In retrospect, I see that my survival in Jaffna owed much to the apolitical policy I followed. Once a reporter from Udayan asked me what my own response was to the ongoing conflict. I replied, “I have not come to choose a king for the Tamils. My mission is to see that the king would have living subjects when he finally arrived after the conflict is resolved”.

Convinced by my commitment to the cause and my honesty of purpose the GAs stood by me through thick and thin. They became so close to me that they insisted on my staying with them whenever I was on circuit in their districts. Later I discovered regretfully that one of them had been secretly sharing the store-room with his family, having placed the only comfortable bedroom in the ancient building at my disposal.
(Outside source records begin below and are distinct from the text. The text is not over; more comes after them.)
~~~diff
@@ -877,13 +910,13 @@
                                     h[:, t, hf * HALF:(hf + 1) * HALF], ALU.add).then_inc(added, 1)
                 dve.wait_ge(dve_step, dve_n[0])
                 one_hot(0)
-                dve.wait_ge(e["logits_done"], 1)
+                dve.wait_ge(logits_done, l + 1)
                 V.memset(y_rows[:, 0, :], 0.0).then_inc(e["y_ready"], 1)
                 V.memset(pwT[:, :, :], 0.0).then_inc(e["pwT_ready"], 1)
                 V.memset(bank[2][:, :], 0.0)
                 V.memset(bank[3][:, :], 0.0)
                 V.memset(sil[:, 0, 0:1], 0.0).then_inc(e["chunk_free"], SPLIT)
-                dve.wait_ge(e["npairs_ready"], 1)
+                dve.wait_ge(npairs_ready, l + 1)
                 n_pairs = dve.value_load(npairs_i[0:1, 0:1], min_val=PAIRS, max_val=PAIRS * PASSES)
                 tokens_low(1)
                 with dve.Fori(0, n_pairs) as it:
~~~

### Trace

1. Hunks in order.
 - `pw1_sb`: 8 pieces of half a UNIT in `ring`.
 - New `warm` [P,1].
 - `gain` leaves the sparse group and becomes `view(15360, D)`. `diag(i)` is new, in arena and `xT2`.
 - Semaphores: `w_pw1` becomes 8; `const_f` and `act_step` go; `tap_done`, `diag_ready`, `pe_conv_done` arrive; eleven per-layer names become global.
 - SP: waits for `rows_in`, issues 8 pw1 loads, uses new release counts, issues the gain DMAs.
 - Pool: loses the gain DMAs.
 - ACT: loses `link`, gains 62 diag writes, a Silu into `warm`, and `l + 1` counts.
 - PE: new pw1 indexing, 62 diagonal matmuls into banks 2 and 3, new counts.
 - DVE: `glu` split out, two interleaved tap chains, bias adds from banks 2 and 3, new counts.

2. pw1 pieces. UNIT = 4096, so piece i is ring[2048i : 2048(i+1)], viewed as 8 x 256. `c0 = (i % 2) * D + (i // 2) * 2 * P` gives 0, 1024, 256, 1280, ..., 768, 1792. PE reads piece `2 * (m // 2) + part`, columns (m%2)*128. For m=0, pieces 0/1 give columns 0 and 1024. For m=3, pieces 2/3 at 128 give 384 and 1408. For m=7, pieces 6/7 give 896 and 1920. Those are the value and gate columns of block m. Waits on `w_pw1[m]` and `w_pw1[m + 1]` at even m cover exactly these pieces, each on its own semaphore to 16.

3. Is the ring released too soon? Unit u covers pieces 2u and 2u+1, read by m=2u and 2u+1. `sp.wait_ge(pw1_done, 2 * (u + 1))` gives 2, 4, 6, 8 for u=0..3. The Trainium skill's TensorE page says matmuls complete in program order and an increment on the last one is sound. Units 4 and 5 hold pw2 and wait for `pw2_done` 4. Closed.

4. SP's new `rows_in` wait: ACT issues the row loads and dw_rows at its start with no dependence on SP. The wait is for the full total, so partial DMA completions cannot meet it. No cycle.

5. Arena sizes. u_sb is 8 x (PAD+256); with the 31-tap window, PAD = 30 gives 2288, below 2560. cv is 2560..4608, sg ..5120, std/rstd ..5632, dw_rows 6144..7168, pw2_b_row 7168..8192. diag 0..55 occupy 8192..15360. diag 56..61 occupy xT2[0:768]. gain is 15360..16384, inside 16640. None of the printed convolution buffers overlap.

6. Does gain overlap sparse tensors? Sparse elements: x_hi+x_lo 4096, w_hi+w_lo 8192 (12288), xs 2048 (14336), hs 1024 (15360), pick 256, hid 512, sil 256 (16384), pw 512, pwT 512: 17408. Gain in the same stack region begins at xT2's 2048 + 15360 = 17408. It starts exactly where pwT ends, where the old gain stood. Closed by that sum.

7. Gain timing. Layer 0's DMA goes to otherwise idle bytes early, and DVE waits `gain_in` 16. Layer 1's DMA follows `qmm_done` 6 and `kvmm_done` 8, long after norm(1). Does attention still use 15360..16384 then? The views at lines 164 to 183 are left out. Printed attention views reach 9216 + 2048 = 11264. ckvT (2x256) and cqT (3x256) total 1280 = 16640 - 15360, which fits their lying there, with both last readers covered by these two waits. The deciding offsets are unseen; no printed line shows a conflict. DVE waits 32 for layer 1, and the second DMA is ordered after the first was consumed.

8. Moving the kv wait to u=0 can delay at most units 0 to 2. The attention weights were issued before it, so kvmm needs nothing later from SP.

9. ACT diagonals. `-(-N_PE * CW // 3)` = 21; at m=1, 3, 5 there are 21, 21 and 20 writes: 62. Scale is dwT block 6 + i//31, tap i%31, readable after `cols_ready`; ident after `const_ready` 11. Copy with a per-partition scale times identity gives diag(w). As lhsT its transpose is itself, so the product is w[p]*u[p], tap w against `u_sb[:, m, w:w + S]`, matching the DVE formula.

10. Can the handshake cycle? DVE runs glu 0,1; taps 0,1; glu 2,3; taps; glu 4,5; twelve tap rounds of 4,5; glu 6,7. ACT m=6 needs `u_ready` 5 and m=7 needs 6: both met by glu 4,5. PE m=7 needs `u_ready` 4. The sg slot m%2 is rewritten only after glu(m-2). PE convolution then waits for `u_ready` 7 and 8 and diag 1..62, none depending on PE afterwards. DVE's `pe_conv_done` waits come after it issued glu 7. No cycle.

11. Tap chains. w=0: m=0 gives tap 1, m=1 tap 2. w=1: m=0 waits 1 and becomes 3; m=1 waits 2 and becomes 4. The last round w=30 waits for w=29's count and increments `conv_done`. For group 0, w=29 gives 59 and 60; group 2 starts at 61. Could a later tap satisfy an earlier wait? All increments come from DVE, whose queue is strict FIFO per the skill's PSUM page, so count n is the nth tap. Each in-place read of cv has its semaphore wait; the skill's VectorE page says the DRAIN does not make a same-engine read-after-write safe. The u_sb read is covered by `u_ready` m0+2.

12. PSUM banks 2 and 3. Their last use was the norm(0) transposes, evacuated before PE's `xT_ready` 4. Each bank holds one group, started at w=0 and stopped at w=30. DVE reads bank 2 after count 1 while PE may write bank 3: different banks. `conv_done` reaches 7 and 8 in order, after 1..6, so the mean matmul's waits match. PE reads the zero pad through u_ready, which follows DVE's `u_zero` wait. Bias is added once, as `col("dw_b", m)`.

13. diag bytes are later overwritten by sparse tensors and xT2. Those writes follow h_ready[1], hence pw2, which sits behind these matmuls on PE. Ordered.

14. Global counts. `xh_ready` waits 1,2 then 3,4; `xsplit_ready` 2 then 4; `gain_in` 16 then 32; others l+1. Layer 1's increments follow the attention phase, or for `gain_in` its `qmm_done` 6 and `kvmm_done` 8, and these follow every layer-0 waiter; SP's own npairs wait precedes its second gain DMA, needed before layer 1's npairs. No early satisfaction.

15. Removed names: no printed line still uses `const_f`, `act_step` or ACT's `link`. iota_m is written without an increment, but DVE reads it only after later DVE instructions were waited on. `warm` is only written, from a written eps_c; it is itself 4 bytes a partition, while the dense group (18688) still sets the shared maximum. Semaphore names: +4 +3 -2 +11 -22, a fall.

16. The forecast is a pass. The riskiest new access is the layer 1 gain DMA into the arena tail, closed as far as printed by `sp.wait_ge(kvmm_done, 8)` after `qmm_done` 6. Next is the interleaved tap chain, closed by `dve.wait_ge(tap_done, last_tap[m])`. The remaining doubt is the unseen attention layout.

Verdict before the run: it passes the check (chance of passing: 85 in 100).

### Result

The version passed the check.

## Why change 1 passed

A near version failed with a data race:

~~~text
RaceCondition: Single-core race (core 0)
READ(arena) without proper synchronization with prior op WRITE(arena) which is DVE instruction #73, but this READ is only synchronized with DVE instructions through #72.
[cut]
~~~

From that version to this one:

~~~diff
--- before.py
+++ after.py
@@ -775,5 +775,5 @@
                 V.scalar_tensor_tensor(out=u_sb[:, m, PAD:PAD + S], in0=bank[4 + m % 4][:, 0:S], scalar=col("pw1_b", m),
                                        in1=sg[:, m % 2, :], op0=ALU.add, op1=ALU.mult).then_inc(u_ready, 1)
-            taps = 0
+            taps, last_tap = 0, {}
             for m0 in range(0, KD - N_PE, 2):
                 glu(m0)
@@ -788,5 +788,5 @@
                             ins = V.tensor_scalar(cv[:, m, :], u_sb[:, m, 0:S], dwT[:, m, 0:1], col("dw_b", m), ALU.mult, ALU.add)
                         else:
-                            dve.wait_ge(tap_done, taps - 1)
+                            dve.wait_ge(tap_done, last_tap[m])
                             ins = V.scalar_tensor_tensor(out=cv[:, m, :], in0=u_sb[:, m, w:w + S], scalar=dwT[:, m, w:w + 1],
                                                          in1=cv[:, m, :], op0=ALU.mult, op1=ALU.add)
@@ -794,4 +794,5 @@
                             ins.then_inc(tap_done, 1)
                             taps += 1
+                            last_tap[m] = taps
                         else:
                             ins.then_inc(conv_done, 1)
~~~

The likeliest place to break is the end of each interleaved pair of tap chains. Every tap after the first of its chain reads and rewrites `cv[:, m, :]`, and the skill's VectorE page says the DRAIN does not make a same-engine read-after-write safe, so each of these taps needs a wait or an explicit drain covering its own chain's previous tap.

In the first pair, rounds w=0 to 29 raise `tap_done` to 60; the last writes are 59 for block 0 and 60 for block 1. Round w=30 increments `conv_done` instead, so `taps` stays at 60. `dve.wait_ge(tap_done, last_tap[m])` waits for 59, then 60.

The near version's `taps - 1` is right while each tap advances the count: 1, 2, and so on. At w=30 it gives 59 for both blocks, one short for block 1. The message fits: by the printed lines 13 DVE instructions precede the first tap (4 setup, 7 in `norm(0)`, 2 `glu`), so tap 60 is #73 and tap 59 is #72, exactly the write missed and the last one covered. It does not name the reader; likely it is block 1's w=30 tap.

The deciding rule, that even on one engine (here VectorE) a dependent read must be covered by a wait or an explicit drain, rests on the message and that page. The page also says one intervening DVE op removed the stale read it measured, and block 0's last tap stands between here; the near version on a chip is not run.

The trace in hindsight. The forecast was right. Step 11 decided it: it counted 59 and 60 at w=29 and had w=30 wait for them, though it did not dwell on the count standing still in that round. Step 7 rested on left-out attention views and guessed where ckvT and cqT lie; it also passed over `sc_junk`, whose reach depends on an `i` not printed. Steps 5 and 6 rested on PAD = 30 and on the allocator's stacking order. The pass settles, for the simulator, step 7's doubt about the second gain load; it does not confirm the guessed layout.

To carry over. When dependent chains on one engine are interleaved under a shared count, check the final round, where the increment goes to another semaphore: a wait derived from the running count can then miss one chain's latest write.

Other officers who attended my regular Progress Control meetings and accompanied me on circuit developed strong personal attachments to me. Their tireless application to their assignments significantly stepped up the rate of recovery.

Citizens who were able to get through to Colombo made it a point to visit my Colombo office though they had no particular business there. They told my Secretary that they had come to see ‘Nambada Aal’, – ‘Our Man’. Such identification was presumably the natural result of my own genuine sympathy for their lot.

My sights were equally focused on the citizens on the other side of the divide. They were where they were by accident of birth and could not be held responsible for the actions of those who were in power over them. Presumed to be subjects of a unitary State, they were entitled to all the rights and privileges of those across the bunker line. I realized that the discriminatory treatment meted out to them had made them aliens in the country of their birth, even without a unilateral declaration of independence!

For example, their rice ration was brought all the way from Colombo by contractors who were making mints of money on the deal. In the meantime, rice produced in the Vanni had no market. I put an end to this discriminatory anomaly and got the cooperatives in the Vanni to buy and distribute rice locally. Though this step was vehemently resisted by vested interests, it granted relief to the impoverished farmers of the Vanni while conserving State funds.

This decision had been highly appreciated in the Vanni. UN officials who had unrestricted access to the area got wind of the changing climate arising from my attitude and approach to the conflict. In their anxiety to settle the ethnic dispute, they saw in it, an opportunity to bring about rapport between parties to the conflict.

The officials were exited about the emerging possibility and negotiated with the late Thamil Chelvam for a meeting with me in the Vanni, thus far closed to all Sinhala visitors. But Prabhakaran was understandably cautious. He had presumed that I was a political stooge appointed by the President.

Nevertheless I believed that trust in my credentials would grow as I continued to execute my assignment, winning hearts and minds. But that was not to be. I was suddenly called to the South to meet a crisis that had arisen on the collapse of the grandiose plans of the SDA. I still feel confident that placed in a strategic position, I would be able to narrow the gap between the warring parties through negotiation and consensus.